Learning Observer reducers and dashboards communicate through a key-value store (KVS).
Reducers write internal state and dashboard-facing summaries to the store, while
queries and presentation layers read those JSON blobs back. The
learning_observer.kvs module
wraps the different storage backends behind a common async API.
The KVSRouter constructed during startup owns every configured backend. When
learning_observer.prestartup runs it reads the kvs section from system
settings, instantiates the requested implementations, and exposes them through
the module-level KVS callable. Most code imports learning_observer.kvs.KVS
and invokes it to obtain the default backend:
from learning_observer import kvs
store = kvs.KVS() # returns the default backend configured in settings
value = await store[key]Reducers obtain the store implicitly through decorators such as
kvs_pipeline and student_event_reducer. Those helpers capture the module
context, derive the reducer keys, and persist the reducer's internal and
external state back to the configured KVS.
The router also exposes named backends as attributes. If a module needs to
store data in a non-default backend it can call kvs.KVS.<name>() where
<name> matches the identifier from configuration.
The kvs block in creds.yaml (or an equivalent PMSS overlay) declares each
backend. Settings accept either a mapping or an array of key/value tuples.
Every entry must provide a type that matches one of the built-in
implementations:
kvs:
default:
type: filesystem
path: .lo_kvs
redis_cache:
type: redis_ephemeral
expiry: 30During startup the router validates the configuration and raises a
StartupCheck error if a backend is missing required parameters or references
an unknown type. Once the process finishes booting, the resulting callable is
available to the rest of the system as learning_observer.kvs.KVS.
| Type | Class | Persistence behavior | Required settings |
|---|---|---|---|
stub |
InMemoryKVS |
Data lives only in process memory and disappears on restart. | None |
redis_ephemeral |
EphemeralRedisKVS |
Uses Redis with a per-key TTL for temporary caches. | expiry (seconds) |
redis |
PersistentRedisKVS |
Stores data in Redis without an expiry; persistence depends on Redis. | Redis connection parameters in system config. |
filesystem |
FilesystemKVS |
Serializes each key to JSON on disk for simple local persistence. | path; optional subdirs boolean |
All backends share the async API: await store[key], await store.set(key, value),
await store.keys(), and await store.dump() for debugging.
The filesystem implementation writes JSON documents under the configured path.
If subdirs is true it mirrors slash-separated key prefixes into nested
folders while prefixing directory names with underscores to avoid collisions.
This backend is convenient for workshops or debugging because state survives
restarts as long as the directory remains intact, but it is not designed for
large-scale deployments.
Both Redis implementations rely on the shared connection utilities in
learning_observer.redis_connection. The ephemeral variant requires an
expiry value so it can set a TTL when calling SET, making it suitable for
integration tests or scratch environments. The persistent variant omits the TTL
so keys remain until explicitly deleted or until the Redis server evicts them.
Ensure the Redis instance has persistence enabled (appendonly or RDB
snapshots) if the deployment expects reducer state to survive reboots.
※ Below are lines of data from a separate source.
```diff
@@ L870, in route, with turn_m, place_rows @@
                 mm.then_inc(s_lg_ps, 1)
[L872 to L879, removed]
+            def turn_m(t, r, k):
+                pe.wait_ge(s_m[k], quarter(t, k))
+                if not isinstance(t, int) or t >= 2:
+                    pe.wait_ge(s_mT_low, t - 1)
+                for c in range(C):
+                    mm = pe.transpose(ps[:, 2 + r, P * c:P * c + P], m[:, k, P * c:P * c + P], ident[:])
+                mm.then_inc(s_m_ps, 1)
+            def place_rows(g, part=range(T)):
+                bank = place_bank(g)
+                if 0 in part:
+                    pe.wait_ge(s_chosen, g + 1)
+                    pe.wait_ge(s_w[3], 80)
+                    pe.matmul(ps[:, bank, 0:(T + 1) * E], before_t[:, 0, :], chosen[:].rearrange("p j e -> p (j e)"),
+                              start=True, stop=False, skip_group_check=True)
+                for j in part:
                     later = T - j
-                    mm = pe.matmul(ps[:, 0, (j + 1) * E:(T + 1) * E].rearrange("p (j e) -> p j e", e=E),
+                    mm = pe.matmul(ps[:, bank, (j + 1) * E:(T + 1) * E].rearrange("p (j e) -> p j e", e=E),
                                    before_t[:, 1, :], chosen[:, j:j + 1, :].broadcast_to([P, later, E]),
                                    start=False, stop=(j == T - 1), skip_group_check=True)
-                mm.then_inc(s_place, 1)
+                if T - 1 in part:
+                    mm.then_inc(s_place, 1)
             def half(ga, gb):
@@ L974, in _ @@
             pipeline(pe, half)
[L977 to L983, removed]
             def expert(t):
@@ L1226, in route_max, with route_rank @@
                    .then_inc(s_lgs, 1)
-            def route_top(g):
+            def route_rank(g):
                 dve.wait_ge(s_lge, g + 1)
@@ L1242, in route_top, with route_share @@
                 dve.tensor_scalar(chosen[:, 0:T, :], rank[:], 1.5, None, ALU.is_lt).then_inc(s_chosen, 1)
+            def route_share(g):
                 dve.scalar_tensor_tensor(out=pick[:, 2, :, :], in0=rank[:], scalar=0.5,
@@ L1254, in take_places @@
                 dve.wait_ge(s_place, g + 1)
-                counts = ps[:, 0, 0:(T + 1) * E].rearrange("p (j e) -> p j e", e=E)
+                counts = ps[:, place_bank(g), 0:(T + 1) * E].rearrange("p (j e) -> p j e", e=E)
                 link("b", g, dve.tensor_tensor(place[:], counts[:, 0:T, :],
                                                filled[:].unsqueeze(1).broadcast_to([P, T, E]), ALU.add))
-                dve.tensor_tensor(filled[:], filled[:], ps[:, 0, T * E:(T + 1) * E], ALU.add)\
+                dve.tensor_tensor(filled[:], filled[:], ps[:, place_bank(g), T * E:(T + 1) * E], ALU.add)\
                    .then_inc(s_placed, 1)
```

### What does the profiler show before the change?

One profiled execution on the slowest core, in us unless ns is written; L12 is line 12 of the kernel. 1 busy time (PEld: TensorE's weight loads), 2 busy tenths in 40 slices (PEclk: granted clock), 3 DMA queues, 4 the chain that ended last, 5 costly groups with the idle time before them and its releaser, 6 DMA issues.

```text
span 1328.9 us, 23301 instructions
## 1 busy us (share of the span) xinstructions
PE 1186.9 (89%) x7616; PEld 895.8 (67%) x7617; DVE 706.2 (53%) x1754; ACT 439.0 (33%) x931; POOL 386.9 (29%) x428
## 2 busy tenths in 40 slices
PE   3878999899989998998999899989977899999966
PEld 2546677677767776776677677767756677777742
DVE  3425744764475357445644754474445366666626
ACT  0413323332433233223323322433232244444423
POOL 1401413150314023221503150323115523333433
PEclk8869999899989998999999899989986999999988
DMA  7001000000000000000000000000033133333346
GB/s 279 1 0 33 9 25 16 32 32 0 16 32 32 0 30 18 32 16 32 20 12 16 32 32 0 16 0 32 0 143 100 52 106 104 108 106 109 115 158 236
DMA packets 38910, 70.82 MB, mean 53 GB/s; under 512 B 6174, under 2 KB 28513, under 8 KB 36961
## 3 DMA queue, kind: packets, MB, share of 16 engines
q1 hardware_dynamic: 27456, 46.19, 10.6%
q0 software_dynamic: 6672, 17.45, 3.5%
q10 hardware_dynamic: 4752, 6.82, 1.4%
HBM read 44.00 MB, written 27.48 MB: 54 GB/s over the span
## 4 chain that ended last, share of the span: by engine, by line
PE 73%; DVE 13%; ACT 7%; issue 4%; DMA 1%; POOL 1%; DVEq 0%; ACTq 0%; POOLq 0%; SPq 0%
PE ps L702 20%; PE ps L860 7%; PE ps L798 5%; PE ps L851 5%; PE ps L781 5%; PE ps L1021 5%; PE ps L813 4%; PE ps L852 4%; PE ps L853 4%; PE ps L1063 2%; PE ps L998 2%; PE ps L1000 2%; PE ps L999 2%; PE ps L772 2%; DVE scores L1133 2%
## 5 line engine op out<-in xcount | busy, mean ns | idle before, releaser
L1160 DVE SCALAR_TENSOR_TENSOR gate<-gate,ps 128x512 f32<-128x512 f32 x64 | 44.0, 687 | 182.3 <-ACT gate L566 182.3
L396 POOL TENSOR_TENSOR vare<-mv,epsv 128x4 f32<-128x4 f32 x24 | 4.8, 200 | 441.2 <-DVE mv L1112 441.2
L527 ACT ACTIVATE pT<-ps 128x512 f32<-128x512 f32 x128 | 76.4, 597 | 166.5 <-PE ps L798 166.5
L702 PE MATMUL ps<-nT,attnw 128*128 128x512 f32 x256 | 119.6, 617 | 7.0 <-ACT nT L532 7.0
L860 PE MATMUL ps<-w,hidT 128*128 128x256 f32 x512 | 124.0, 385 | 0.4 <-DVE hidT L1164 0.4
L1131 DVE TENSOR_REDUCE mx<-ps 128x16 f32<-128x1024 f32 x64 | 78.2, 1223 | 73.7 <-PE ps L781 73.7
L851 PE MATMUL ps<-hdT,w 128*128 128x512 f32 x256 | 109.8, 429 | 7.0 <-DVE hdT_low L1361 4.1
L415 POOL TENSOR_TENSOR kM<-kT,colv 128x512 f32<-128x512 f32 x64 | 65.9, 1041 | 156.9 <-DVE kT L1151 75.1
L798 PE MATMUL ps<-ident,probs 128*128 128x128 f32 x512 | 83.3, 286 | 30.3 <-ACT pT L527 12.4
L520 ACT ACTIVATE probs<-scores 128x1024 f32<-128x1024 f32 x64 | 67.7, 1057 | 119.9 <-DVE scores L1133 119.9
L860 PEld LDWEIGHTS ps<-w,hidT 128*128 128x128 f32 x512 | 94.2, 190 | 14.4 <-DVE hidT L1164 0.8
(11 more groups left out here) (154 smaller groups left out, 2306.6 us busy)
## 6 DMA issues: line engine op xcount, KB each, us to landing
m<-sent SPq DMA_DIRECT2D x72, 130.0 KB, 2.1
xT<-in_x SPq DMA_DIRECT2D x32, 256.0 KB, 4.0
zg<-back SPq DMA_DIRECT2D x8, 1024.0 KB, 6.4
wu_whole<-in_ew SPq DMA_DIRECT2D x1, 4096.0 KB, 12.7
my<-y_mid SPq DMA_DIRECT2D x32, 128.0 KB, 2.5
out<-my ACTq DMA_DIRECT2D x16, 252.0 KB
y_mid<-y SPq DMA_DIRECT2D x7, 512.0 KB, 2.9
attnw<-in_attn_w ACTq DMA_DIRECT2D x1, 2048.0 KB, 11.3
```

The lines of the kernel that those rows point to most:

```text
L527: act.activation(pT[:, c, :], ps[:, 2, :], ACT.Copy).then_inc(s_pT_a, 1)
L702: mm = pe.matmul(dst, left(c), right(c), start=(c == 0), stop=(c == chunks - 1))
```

The stub backend keeps a Python dictionary in memory. It is useful for unit
tests or prototype scripts but should not be used when the process restarts or
scales across workers. The module exposes a clear() helper to wipe the store
between tests.
Reducer keys follow the pattern <scope>,<module>,<selector> where the scope
captures whether the state is internal or external, the module identifies the
producer, and the selector encodes the entity (for example, a student ID). When
reducers process new events they read the previous state from the KVS, compute
an updated value, and call set() to write it back. Dashboards and protocol
adapters then fetch the external state by constructing the same key or by using
higher-level query helpers that wrap the KVS API.
If a dashboard appears empty after restarting the server, confirm which backend is active. In-memory and ephemeral Redis stores start empty on boot, so the system needs a fresh stream of events to repopulate reducer state. Filesystem and persistent Redis backends retain data unless their underlying storage was cleared.